Ему советовали хлопотать о «политической пенсии», напомнить о революционной работе в прошлом, но он отказывался от «подачек». Тем не менее, в августе 1931 года написал заявление в Правление Всероссийского союза советских писателей с просьбой о назначении персональной пенсии в связи с 25-летием его литературной деятельности. Лишь в декабре пришел ответ с требованием прислать медицинскую справку о состоянии его здоровья.
«Тупица» Ковалев пишет в справке: «Страдает туберкулезом легких, инвалид третьей группы». По наивности и непрактичности Грины не поняли тогда, что врач занизил группу инвалидности, в результате прикованному к постели писателю была назначена мизерная пенсия в 150 рублей, да и то лишь за неделю до его кончины.
«Что это было? Подлость равнодушия или подлость обиженного врача амбулатории, ни разу не приглашенного к Грину?» — будет ломать голову вдова.
Правда, тот же Ковалев подписал справку о необходимости получения туберкулезного пайка в местном санатории, куда Грину дадут направление 15 апреля 1932-го. Однако Союз писателей в ответ на отосланную справку хранил гробовое молчание, так что Грин так и не дождался пайка.
Жена и теща стали зарабатывать вязанием, распродали почти все золотые и серебряные вещи, вплоть до риз с икон, обменивали вещи на продукты, стараясь выполнить рекомендации насчет питания. Но Грин все равно слабел.
И вот в середине июня Яковлев по внешнему виду больного и коричневой рвоте определил, что у Грина рак желудка. Развел руками: «Далеко зашедший случай», так что опухоль неоперабельна. Ошибку в диагнозе объяснил «невозможностью полного клинического обследования» и сослался на то, что «рак внутренних органов — почти всегда заболевание безнадежное».
А совсем еще недавно другой доктор, Разумов, работавший в московском Доме ученых, отвечал на просьбу разрешить привезти Грина в клинику: «Болезнь несложная, лечите дома».
И вот что странно: ни Разумову, ни другим его московским коллегам почему-то не пришло в голову связать два имени: писателя Александра Грина (Гриневского) и знаменитого доктора Федора Александровича Гриневского, открывшего два санатория — на Поварской в Москве и в подмосковной усадьбе Гребнево. А ведь они были троюродными братьями.

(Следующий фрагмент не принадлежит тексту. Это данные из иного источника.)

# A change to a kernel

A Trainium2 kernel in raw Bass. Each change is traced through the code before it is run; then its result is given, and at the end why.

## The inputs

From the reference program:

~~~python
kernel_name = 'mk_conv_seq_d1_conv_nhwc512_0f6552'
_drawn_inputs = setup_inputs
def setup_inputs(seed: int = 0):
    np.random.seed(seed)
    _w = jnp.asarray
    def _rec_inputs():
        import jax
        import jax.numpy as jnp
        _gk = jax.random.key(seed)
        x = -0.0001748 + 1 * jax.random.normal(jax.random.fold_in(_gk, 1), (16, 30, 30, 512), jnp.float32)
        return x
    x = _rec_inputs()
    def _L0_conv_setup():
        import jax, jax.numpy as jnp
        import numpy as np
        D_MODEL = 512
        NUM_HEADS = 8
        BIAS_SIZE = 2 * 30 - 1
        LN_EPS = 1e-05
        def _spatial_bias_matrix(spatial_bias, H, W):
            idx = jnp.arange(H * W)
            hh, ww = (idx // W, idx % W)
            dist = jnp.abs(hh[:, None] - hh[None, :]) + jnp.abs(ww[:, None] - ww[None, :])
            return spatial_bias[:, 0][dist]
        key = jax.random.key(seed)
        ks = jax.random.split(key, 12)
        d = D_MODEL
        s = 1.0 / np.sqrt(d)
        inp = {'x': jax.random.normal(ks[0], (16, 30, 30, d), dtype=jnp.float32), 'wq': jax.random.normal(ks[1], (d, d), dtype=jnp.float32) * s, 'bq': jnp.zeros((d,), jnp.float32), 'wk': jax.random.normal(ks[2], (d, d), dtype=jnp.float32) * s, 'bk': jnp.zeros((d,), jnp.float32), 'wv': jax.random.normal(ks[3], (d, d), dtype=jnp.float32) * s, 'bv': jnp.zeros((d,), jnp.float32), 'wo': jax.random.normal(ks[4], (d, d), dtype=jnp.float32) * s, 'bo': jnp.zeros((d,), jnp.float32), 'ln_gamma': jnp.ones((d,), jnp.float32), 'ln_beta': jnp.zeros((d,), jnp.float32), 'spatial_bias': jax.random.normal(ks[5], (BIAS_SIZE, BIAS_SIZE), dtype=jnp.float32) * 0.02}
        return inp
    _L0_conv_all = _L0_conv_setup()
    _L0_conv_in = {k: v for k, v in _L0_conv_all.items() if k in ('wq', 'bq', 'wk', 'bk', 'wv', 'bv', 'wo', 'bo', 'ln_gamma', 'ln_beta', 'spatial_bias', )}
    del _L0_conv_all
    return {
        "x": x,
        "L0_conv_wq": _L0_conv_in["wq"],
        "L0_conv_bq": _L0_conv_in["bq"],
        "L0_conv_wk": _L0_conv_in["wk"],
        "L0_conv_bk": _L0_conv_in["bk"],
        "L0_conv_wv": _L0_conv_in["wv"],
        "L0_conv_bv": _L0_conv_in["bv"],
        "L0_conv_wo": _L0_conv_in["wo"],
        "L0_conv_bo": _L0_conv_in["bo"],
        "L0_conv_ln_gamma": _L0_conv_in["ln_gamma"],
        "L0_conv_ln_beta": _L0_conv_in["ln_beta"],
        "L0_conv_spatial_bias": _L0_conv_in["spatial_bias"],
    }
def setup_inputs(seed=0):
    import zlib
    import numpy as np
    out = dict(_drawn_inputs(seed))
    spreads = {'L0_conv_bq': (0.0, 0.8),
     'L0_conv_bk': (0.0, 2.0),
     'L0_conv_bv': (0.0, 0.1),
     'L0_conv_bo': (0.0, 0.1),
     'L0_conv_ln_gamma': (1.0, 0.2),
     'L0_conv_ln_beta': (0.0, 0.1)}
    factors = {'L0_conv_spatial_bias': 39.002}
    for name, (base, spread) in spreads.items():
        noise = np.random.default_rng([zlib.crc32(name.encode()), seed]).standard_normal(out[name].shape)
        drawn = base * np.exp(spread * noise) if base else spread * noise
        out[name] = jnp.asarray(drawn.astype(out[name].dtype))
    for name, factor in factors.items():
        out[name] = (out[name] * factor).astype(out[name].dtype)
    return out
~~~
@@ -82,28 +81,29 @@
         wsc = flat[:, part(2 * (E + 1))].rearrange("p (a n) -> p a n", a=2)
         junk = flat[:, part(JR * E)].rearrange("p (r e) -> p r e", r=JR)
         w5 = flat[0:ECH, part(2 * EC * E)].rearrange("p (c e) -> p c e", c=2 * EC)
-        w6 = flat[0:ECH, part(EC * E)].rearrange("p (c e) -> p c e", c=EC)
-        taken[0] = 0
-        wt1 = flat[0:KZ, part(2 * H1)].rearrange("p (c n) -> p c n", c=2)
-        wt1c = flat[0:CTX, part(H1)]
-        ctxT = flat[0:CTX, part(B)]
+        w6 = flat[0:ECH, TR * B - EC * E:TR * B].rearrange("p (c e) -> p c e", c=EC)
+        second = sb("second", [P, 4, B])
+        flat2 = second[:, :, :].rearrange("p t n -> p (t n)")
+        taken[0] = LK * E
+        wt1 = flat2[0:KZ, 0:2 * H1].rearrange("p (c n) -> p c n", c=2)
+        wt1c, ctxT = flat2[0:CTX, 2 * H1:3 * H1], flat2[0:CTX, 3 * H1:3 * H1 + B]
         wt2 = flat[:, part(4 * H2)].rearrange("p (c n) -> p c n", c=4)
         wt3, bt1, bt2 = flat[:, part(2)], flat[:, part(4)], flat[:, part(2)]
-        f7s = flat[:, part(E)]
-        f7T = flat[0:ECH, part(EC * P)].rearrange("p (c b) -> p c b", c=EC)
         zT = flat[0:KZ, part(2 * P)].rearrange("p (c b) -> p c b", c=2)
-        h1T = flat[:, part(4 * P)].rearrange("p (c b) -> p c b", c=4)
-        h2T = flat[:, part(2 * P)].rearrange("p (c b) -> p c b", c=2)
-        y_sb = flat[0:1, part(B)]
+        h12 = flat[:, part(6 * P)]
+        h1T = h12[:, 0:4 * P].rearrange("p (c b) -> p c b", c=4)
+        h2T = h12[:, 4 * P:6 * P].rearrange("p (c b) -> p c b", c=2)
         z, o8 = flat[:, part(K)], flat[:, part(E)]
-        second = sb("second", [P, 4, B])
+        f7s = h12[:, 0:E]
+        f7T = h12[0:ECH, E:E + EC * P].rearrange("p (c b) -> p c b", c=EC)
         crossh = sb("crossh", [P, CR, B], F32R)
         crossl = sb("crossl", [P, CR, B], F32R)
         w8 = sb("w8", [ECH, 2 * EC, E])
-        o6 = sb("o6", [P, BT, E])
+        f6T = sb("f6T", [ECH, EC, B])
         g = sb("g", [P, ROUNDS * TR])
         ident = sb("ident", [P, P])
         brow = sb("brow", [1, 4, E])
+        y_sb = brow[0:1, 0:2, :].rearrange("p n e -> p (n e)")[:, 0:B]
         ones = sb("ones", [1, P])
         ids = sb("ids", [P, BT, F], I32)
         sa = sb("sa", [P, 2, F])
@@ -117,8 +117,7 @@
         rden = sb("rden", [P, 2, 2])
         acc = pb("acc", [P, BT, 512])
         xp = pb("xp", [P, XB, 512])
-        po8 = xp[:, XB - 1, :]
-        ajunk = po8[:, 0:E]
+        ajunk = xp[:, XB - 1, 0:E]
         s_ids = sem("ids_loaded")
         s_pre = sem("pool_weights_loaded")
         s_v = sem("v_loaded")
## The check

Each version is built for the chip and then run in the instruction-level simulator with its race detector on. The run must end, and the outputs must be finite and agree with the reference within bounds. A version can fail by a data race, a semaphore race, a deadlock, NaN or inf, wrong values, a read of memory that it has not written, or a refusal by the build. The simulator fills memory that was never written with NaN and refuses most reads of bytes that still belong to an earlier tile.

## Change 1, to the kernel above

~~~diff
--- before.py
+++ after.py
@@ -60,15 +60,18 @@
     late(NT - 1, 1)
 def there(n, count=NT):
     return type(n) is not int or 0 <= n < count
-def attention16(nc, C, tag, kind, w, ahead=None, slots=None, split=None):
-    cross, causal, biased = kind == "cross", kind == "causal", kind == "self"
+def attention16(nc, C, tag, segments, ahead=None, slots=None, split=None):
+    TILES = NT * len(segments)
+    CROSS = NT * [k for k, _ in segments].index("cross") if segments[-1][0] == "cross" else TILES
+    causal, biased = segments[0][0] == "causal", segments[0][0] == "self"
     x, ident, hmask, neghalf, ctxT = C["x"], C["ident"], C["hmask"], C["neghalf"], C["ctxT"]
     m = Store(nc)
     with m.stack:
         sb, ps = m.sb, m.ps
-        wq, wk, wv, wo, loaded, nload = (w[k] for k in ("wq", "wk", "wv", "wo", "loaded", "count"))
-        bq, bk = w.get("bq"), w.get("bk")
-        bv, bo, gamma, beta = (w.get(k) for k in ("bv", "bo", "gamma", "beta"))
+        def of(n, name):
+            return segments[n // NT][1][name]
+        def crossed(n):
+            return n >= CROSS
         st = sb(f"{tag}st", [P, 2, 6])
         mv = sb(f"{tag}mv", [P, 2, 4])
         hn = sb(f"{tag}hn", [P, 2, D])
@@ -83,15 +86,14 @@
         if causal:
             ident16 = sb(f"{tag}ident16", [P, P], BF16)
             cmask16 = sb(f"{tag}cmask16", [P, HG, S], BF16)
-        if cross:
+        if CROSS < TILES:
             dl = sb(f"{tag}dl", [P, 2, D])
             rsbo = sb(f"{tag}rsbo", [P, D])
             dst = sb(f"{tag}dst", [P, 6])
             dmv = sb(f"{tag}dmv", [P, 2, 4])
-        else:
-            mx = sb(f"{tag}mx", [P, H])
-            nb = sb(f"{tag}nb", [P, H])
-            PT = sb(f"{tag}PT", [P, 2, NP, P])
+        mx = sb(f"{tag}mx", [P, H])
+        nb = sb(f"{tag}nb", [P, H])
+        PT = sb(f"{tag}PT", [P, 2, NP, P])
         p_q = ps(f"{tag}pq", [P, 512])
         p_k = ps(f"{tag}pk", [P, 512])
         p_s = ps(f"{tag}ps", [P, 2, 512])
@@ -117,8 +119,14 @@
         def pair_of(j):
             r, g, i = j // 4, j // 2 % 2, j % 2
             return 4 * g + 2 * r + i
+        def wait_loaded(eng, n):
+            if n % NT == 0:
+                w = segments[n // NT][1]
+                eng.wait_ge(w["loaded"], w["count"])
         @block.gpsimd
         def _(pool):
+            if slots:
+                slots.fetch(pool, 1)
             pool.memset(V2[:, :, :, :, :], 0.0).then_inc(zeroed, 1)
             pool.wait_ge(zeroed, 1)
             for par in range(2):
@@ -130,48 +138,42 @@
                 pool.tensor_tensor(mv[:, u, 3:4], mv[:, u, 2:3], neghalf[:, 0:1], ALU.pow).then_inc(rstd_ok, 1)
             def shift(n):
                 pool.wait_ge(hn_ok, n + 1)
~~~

В те годы, когда Грин болел, в Гребнево был туберкулезный санаторий им. Н. А. Семашко. Руководивший им Вячеслав Колеров тайком хранил Дневник санатория Гриневского.
Доктор В.Н. Колеров среди пациентов санатория им. Семашко в Гребнево. 1924 год
Руины санатория в Гребнево в наши дни
В 1918-м имение было у Гриневского отобрано и национализировано, а через год доктор-дворянин польского происхождения уехал из России в Варшаву. Умер опять-таки в 1932 году, в конце ноября, в возрасте 72 лет, в родовом имении Якубенки на территории нынешней Белоруссии.
Фото © Teodor Hryniewski, 1913 г.
Впрочем, если бы он и оставался тогда в Москве, вряд ли бы помог брату-писателю. По неизвестным причинам отпрыски дворянского рода не общались: то ли не знали о существовании друг друга, то ли более успешные из них не желали знаться с опальными потомками участников Польского мятежа 1863 г. Кстати, отца Грина как инсургента не только сослали, но и лишили родового имения — того самого, где скончался доктор Гриневский.
Увы, родство с медиком не помогло Грину вылечиться или хотя бы пройти полноценное обследование. Да и как знать — пошли бы на пользу обнаружившиеся родственные связи с дворянином-иностранцем или, что вероятнее, создали бы проблемы с ГПУ.
Грин умер 8 июля 1932 года, простив всех, кто вольно или невольно ускорил его смерть. «Нет у меня ни зла, ни ненависти ни к одному человеку на свете, я понимаю людей и не обижаюсь на них», — ответил он перед смертью священнику, давшему совет примириться с врагами.
Те же, для кого он сам был «идеологическим врагом, которому нельзя помогать», поутихли после расформирования РАПП в апреле 1932-го. Книги Грина снова начнут печатать. Власти даже согласятся дать музейный статус его домику к 10-летию со дня смерти. Помешает война. Музей Грина в Старом Крыму откроют гораздо позже, в 1960 году, после долгой борьбы с местными властями, стоившей вдове писателя большой крови. Но это — уже другая история.